Nur Topu Gibi Bir Yazı

Nur topu gibi bir Yüklem’im ben.. Ne varsa payına düşen, tek başına yüklenebilen.. Ağlarım, Yıkılırım! Küserim zaman zaman!? Giderim hatta.. Ama kimseyi üzmeden hepsini “ben” yaparım.. Sadece ben..Hayatımdaki düşüşlerden kimseyi sorumlu tutmam.. Tutamam.. Tek başıma hakkından gelirim hepsinin..Kimseye ihtiyacım olmadan.. Coşarım, Oynarım, Gülerim, Eğlenirim.. Yine tek başıma yapabilirim hepsini..  Ama neşemi bulaştırmayı da severim hani..
….
Şu iç’e yolculuk vaktinden kalanlar bunlar bana.. Sağlıklı düşünebilmek için ancak geçebilmiş yeterli zaman meğer.. O yüzden yeni yeni gördüm gücümün büyüklüğünü.. Yeni yeni fark ettim herhangi bir özneye gerek duymadan da ayakta kalınabildiğini…. Farkına varabilmek için devrikliğimin nedeninin, bir baba kral’ın gidişi yüzünden olmadığını; Bunu yaşamayı kendimin istediğini.. Kendime acı çektirmek için bunu öne sürdüğümü.. Ancak anlayabilecekmişim 4 yıl sonra ne diyeyim.. Sadece kendi çabalarımla yara almış prensesliğimi ön plana çıkartmak adına olduğunu devrik cümlelerimimin.. ancak anlayacakmışım..

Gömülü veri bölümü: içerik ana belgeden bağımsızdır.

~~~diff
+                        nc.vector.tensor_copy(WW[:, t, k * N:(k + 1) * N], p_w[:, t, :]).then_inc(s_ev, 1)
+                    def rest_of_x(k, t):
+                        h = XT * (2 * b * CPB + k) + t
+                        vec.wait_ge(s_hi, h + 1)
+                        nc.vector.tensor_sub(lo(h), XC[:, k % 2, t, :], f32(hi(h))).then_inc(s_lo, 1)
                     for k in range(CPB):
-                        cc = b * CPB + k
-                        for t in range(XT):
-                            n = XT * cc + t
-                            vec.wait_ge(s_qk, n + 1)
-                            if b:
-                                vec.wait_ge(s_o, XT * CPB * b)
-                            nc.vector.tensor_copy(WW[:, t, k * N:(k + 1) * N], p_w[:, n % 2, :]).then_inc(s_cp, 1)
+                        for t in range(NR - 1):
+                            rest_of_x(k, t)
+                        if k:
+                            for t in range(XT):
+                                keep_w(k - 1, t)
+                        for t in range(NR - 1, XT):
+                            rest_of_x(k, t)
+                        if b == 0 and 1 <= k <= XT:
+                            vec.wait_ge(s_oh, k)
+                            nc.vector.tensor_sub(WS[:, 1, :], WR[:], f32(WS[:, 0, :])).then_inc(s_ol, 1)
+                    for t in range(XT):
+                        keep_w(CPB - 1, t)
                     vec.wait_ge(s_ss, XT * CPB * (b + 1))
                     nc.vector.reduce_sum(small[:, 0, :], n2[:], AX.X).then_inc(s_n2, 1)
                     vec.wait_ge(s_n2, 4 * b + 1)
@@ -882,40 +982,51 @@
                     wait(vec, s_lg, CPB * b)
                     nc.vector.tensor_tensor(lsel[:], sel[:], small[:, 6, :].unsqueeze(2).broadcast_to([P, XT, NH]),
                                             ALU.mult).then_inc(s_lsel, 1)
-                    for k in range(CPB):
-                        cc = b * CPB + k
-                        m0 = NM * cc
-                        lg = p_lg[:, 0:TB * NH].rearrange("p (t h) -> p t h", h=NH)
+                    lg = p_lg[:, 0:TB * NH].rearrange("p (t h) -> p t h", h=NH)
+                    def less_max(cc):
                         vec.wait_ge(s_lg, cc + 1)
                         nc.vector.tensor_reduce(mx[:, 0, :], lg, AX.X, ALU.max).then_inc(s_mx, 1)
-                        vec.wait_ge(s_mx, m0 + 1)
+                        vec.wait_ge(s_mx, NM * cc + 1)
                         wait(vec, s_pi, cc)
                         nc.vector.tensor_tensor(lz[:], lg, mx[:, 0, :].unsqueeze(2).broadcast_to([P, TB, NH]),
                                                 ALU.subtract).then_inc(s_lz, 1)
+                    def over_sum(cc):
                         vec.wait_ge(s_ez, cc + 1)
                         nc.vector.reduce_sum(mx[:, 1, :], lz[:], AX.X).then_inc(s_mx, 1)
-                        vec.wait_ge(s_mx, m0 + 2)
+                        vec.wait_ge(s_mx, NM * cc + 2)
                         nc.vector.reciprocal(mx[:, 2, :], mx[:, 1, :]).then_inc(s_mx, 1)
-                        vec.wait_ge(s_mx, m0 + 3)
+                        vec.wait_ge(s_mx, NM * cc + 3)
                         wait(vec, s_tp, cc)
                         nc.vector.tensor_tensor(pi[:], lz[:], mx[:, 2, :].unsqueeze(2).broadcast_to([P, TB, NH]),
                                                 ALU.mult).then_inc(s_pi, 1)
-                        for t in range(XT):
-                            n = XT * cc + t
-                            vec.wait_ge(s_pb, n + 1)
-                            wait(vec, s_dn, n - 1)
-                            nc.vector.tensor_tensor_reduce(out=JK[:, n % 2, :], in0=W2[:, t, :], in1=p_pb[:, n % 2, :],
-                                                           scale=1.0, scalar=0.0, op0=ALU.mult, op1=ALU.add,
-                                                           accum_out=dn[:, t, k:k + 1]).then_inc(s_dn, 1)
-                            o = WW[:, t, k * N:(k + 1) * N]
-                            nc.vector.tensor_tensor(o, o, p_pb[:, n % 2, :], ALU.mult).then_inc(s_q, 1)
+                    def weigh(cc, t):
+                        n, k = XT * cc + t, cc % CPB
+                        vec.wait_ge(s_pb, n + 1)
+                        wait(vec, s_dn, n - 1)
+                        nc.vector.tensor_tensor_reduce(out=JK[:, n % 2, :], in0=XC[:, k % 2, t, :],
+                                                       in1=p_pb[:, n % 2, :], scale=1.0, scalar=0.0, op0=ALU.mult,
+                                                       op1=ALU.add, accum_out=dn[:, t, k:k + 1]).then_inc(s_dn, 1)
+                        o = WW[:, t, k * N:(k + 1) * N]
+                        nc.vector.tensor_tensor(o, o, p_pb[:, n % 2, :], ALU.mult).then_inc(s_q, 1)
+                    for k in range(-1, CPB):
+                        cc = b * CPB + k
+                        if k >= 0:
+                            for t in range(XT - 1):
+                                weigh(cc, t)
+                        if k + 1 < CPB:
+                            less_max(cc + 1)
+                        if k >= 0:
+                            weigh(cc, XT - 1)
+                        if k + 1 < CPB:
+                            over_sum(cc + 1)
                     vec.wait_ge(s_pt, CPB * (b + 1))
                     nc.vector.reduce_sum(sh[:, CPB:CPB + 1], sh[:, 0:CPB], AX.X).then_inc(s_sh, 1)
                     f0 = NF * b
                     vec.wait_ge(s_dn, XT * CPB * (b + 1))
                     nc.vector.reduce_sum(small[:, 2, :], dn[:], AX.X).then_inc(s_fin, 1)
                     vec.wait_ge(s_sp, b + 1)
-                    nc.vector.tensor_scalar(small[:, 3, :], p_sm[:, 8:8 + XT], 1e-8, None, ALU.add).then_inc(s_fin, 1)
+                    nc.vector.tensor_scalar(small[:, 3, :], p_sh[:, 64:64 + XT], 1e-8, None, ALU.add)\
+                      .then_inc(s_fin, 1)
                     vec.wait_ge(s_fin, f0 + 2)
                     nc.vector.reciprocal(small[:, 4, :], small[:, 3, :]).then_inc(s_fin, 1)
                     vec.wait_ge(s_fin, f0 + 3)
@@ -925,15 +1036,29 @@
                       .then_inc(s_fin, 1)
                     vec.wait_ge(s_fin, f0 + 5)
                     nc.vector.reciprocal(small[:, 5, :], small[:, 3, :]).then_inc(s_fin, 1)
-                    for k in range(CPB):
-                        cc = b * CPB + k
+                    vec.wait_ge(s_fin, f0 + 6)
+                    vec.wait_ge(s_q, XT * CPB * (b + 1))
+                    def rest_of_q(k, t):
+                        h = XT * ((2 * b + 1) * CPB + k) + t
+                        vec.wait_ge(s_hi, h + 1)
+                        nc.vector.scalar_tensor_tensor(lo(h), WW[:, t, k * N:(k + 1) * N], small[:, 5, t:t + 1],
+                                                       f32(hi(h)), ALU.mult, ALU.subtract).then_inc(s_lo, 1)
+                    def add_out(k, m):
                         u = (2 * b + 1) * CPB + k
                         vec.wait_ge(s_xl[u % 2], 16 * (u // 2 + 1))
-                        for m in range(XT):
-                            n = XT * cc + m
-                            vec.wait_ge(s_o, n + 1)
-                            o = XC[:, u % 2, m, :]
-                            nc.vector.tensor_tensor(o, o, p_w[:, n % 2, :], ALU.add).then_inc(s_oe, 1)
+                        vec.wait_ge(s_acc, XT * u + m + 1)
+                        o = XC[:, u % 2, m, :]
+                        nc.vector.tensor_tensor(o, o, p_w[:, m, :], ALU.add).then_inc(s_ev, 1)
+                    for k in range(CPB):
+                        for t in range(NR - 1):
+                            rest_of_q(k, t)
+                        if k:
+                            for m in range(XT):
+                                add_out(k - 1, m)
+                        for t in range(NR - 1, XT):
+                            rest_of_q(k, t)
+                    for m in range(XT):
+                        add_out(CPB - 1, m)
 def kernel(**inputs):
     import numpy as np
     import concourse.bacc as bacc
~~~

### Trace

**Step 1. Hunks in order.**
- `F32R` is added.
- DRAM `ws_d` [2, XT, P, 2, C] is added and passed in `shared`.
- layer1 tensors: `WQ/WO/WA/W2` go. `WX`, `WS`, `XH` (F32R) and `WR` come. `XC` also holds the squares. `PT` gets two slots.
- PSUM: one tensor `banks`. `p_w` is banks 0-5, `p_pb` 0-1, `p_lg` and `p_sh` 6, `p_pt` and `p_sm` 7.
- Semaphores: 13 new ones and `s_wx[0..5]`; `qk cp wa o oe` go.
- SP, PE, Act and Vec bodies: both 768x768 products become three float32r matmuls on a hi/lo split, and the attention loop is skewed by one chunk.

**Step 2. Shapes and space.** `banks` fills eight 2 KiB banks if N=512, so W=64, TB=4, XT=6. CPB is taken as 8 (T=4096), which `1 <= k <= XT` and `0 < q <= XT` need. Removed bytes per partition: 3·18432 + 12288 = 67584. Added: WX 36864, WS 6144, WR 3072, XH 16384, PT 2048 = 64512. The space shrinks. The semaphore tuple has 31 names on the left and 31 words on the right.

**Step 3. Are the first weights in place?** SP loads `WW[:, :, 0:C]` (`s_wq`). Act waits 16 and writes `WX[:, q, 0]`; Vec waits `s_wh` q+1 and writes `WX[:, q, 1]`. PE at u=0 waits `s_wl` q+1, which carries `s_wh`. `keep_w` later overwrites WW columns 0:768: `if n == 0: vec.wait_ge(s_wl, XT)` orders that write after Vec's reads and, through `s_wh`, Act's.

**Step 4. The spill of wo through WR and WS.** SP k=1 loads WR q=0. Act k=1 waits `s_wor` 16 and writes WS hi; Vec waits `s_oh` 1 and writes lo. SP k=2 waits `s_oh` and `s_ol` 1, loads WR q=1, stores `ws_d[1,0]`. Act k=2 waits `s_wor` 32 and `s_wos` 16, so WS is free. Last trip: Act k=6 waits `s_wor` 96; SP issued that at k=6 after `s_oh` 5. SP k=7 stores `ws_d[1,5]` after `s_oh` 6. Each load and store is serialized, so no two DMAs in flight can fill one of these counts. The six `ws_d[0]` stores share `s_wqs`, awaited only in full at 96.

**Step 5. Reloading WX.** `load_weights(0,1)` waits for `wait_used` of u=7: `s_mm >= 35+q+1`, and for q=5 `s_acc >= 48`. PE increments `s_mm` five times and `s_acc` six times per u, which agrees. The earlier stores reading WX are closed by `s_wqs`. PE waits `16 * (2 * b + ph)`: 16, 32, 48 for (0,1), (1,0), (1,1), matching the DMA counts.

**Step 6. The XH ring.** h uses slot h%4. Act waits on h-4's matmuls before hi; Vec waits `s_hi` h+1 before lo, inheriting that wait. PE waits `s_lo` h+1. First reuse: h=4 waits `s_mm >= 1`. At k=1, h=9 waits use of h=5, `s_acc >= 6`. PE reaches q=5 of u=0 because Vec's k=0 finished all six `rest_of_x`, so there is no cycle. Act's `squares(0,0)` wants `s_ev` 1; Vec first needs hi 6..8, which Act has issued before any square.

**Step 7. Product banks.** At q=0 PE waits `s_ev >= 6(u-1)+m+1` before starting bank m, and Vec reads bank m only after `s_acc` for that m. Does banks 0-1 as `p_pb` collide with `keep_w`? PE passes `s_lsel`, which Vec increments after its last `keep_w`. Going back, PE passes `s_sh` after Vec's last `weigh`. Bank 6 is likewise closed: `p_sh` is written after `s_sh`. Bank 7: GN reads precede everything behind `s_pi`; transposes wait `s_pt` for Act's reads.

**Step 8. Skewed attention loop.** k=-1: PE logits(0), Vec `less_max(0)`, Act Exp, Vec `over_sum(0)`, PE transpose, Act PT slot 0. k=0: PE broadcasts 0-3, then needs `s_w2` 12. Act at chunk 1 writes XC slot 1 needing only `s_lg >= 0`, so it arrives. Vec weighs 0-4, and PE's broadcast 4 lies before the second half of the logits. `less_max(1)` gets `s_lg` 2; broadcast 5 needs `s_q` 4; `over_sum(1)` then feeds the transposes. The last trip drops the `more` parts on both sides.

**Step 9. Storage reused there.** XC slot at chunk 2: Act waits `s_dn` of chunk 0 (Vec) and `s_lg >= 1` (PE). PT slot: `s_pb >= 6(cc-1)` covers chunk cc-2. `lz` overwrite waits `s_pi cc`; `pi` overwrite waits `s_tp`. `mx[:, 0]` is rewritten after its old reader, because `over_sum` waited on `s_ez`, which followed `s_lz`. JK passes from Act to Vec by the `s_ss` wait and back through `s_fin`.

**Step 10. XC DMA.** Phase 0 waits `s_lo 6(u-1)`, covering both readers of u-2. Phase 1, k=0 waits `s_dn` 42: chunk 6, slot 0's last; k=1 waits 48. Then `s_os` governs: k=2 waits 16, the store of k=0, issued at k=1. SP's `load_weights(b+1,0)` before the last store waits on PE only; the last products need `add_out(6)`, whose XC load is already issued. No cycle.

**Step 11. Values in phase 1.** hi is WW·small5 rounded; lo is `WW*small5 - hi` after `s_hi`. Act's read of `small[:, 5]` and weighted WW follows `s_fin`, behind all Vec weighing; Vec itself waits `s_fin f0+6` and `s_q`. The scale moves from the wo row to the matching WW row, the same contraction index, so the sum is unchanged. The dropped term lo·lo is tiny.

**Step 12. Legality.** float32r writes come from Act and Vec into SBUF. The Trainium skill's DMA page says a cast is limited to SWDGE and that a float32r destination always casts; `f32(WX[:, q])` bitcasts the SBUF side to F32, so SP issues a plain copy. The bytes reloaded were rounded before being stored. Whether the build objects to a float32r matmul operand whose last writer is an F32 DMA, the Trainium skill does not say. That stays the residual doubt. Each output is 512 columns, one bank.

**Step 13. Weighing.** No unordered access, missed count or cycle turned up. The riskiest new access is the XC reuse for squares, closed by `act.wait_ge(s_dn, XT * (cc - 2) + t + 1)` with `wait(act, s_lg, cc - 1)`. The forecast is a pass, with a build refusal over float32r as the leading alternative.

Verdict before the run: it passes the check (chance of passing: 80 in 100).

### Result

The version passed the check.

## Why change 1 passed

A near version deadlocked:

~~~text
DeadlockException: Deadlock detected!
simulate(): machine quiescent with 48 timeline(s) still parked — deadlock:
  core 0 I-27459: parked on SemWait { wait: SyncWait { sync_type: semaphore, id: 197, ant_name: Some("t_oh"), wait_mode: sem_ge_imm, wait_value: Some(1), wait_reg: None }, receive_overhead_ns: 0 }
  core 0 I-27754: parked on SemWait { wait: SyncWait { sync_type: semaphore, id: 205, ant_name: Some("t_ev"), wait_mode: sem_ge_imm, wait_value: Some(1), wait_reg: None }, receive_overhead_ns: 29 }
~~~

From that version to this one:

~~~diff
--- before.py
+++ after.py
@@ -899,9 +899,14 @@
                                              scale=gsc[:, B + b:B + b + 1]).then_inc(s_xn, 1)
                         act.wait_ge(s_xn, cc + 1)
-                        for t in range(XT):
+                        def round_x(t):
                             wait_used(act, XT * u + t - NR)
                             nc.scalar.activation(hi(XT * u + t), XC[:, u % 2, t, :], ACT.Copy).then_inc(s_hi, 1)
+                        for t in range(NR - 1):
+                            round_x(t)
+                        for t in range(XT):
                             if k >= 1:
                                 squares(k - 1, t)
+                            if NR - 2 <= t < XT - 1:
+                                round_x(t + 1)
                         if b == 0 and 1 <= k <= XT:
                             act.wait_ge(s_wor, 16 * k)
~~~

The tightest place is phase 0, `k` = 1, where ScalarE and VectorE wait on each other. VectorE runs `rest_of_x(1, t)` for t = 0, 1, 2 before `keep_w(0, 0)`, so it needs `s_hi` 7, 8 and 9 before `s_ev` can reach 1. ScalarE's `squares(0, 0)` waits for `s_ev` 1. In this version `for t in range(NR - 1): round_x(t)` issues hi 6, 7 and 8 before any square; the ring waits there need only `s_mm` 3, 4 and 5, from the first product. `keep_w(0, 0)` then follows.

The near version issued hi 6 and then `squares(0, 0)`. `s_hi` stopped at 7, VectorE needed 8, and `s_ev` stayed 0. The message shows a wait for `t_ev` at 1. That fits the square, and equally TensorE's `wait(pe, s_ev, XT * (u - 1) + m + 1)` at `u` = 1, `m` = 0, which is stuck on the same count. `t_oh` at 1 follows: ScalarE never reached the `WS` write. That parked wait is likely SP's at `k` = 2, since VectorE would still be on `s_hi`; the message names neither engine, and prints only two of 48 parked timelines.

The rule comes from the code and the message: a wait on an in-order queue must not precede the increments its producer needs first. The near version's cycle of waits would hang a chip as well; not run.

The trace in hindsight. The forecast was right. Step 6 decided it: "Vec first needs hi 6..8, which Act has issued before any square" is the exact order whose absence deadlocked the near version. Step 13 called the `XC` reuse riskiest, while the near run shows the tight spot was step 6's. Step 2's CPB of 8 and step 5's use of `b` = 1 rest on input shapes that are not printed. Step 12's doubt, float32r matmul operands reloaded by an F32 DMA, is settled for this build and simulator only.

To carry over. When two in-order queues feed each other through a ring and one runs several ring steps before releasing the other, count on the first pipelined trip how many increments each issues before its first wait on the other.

İyi ki de böyle bir zaman yaratmışım kendime ben.. İç’e yönelmişim olabildiğince.. Yoksa duyurulduğu üzere yetim bırakılmış soyağacımda ismi “kardeş” diye asılı olanın, anne olmuş haberi ile yaprak gibi titrerdi zavallı kalbim.. Yet(t)im diyemezdi bir koşu.. Beni güçlendiren her acımı seviyorum ben.. ( dedikodu yapmayın..vallahi ben uğraşmadım. Kulağma su kaçırmaya çalışanlardan biliyorum. Uğraş onların uğraşı… Yoksa dedim ya banane?!) Eninde sonunda tttiğini bulur herkes.. Ettiğini yaşar.. Yıllar önce seçtiği hayatı yaşamak üzere giderken, geride bıraktıklarını darmadağın eden kararlıllıkları hakettiklerini getirsin bebekleriyle ailesine.. Ne diyeyim.. Duymak istedikleri tepkimse, tepkim açık.. net..  “Haketikleri ölçüde” iyi olsun hepsi.. mutlu olsun.. O kadar..

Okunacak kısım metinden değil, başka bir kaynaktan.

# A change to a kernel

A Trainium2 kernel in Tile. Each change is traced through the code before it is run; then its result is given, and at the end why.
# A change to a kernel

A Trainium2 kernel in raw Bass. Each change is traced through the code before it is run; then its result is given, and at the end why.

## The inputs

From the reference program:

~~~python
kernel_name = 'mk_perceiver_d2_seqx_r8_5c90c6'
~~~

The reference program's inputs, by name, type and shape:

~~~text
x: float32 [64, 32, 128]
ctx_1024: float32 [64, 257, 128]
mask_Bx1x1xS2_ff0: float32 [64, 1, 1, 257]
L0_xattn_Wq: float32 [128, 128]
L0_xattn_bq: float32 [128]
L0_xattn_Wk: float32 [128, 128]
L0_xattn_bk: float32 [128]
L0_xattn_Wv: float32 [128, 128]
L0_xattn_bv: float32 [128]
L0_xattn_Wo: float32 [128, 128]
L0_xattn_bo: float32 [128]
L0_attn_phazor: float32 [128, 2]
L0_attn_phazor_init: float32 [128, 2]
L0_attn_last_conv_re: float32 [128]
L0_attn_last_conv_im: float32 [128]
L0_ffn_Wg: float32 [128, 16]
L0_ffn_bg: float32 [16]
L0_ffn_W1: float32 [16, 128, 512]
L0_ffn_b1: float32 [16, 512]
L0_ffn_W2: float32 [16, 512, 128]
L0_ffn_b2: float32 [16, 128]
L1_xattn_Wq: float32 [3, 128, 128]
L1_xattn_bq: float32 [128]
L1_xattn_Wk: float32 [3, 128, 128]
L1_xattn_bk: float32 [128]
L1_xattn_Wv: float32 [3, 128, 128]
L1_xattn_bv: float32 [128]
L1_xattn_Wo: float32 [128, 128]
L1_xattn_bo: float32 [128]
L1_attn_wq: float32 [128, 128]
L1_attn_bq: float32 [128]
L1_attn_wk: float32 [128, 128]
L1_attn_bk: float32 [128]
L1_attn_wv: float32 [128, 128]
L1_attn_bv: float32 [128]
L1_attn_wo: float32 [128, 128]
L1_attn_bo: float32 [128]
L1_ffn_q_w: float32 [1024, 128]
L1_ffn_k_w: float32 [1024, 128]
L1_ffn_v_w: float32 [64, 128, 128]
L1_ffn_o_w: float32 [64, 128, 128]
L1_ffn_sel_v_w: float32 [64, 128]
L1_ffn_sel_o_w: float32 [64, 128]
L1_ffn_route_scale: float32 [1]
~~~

Ve bilsinler, aman diyeyim..Yumurta falan toplamaya çıkarlar öyle adettendir falan misali.. Niğde’ye gitme vaktidir.. Dört yıl evvel, sesimi duysunlar diye çırpınırken kaybettim ben tüm kimliklerimi! Üzgünüm yani.. Ehh elinde avucunda olan abla kimliği de gidişleriyle birlikte yok olan birine, çocuk doğdu diye başka kimlikler takıp takıştırıp yakıştırıp gelmesinler.. Hani ben söyliyeyim tedbrimi alayım da.. bu kez habersizce indirebilecekleri 2. bir balta ile zarar görmesin ailem.. Daha fazla kırılmasın herşey..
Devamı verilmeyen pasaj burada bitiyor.